Records from a dataset
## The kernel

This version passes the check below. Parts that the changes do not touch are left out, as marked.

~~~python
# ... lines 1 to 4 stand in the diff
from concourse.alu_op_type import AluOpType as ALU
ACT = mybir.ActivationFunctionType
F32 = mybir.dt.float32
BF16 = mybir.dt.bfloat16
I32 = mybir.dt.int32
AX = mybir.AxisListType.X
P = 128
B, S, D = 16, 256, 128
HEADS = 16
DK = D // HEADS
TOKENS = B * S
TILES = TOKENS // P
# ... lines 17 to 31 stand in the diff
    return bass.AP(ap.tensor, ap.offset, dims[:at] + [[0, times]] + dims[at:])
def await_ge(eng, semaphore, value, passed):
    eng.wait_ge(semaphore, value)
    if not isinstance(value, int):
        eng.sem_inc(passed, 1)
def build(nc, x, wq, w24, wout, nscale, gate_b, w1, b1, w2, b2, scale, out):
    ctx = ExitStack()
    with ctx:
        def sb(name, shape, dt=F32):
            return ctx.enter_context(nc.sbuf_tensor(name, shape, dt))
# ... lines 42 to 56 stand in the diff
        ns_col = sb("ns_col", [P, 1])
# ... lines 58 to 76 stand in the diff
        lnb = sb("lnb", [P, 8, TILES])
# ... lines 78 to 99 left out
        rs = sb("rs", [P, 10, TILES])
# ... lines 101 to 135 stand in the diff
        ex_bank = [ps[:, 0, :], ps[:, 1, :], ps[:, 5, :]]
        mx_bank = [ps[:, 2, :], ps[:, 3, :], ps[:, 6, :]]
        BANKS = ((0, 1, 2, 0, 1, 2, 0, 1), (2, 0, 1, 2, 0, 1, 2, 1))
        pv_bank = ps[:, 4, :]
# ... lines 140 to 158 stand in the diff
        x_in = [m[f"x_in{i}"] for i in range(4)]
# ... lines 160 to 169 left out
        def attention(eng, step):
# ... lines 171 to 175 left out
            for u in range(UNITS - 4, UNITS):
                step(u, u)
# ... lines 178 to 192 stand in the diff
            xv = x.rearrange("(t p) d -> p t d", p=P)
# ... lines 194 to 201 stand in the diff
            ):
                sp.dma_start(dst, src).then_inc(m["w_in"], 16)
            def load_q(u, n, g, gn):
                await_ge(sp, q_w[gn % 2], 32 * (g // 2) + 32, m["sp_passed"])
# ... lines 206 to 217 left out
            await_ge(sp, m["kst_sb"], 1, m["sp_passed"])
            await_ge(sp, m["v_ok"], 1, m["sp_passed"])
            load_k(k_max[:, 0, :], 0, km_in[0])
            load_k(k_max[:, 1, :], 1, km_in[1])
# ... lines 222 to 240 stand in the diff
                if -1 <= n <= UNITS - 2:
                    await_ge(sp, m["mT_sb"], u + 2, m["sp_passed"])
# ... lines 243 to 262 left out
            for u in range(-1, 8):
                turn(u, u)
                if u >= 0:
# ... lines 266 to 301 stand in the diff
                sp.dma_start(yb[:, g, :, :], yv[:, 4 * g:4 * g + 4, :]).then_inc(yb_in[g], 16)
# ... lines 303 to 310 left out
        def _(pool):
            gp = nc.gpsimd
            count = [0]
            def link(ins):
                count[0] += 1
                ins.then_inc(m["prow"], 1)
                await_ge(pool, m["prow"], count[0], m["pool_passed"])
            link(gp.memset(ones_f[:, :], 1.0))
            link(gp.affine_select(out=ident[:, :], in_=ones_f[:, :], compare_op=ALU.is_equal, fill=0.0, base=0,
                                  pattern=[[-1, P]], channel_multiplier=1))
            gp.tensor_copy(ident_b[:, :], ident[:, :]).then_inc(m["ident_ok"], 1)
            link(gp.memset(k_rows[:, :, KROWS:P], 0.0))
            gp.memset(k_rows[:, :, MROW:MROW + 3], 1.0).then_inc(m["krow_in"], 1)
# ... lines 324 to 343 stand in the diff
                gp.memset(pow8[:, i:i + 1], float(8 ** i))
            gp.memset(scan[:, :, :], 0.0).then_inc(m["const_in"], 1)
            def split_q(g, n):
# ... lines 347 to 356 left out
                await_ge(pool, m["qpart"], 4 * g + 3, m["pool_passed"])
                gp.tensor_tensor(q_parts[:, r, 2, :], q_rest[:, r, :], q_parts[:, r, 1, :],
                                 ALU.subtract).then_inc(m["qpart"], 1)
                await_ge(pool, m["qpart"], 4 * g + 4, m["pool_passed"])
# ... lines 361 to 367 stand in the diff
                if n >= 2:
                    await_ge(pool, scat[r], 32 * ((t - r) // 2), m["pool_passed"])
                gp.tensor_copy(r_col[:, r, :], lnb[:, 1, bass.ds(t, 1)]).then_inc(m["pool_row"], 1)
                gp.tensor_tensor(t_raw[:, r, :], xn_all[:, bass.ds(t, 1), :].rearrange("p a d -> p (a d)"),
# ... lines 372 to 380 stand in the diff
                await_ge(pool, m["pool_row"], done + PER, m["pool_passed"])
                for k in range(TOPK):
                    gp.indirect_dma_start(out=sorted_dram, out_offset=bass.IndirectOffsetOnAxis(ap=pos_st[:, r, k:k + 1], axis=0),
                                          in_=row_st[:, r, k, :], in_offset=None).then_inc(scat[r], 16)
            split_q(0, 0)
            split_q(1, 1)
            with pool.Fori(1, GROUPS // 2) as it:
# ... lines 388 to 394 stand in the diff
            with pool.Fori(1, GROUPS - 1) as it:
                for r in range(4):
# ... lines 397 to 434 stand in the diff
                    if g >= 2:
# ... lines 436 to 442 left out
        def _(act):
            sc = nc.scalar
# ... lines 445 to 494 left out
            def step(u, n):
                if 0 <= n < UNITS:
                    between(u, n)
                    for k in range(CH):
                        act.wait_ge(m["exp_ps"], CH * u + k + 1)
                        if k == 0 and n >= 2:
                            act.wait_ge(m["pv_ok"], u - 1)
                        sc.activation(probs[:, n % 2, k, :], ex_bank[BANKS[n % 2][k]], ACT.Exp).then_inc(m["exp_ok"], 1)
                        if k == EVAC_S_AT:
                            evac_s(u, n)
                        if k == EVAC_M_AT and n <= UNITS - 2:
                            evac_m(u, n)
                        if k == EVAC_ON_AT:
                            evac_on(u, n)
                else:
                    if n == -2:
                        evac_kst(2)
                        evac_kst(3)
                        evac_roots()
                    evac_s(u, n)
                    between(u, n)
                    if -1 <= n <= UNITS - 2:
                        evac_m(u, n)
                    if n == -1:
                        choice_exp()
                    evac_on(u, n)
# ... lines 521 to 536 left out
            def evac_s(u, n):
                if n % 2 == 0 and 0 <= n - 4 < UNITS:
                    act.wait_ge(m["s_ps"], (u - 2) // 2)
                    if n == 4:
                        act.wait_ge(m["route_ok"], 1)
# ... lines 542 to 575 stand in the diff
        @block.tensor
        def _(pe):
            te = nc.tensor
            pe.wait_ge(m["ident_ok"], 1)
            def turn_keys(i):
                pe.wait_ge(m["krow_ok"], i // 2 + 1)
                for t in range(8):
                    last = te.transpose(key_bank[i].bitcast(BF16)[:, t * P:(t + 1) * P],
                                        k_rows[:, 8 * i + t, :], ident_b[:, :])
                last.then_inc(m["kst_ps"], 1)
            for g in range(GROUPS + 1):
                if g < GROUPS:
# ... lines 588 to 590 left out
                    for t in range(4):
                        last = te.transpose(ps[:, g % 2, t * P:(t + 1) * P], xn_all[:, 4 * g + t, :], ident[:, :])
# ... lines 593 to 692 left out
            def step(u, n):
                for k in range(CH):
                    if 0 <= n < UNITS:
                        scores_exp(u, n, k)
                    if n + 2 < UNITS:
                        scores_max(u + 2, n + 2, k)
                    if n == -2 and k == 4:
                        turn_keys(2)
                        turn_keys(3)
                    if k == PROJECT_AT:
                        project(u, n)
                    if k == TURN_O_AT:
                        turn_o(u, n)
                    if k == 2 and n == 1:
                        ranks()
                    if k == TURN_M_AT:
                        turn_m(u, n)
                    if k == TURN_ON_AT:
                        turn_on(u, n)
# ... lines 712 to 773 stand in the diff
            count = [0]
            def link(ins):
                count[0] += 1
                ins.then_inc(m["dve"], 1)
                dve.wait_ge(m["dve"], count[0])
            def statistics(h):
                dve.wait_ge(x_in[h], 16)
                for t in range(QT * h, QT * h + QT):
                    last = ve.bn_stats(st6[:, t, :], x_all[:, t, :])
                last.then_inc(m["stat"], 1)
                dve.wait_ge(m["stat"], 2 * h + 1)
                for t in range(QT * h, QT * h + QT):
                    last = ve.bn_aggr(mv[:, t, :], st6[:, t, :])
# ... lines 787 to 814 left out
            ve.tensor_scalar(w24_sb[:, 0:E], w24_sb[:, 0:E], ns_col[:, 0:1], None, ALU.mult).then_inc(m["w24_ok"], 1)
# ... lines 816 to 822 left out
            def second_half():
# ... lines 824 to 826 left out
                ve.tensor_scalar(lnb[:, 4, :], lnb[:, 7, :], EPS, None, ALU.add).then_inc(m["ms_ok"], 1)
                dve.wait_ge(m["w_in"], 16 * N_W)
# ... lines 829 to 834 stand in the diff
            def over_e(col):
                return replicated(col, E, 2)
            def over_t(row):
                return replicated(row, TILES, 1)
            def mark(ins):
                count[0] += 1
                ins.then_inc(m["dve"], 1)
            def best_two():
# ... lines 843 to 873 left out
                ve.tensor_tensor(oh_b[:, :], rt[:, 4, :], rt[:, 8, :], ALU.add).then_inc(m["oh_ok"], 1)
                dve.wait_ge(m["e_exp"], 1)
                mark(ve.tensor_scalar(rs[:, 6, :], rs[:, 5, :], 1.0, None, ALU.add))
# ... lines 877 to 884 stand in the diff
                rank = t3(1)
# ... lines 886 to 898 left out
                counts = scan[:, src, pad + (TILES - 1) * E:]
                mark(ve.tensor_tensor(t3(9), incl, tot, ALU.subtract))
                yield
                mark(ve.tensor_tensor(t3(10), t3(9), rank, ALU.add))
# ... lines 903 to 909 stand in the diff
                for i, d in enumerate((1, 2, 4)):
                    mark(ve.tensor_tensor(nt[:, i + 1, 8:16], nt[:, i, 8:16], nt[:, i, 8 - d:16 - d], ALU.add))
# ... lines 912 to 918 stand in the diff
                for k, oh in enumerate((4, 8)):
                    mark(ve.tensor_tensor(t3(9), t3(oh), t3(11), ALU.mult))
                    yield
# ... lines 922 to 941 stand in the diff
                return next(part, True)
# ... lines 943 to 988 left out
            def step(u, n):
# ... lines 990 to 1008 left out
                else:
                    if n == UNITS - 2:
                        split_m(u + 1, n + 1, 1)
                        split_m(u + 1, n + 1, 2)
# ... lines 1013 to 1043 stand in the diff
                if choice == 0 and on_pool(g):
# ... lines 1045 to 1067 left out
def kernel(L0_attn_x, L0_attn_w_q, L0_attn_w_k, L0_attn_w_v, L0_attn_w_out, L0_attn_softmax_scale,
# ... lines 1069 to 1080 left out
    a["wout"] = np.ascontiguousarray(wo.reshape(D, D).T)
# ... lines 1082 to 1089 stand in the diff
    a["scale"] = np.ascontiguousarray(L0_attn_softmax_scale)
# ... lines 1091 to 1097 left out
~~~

> [Work to be completed]
Return every line above that contains the word "UNITS".

> [Expected output]
            for u in range(UNITS - 4, UNITS):
                if -1 <= n <= UNITS - 2:
                if 0 <= n < UNITS:
                        if k == EVAC_M_AT and n <= UNITS - 2:
                    if -1 <= n <= UNITS - 2:
                if n % 2 == 0 and 0 <= n - 4 < UNITS:
                    if 0 <= n < UNITS:
                    if n + 2 < UNITS:
                    if n == UNITS - 2:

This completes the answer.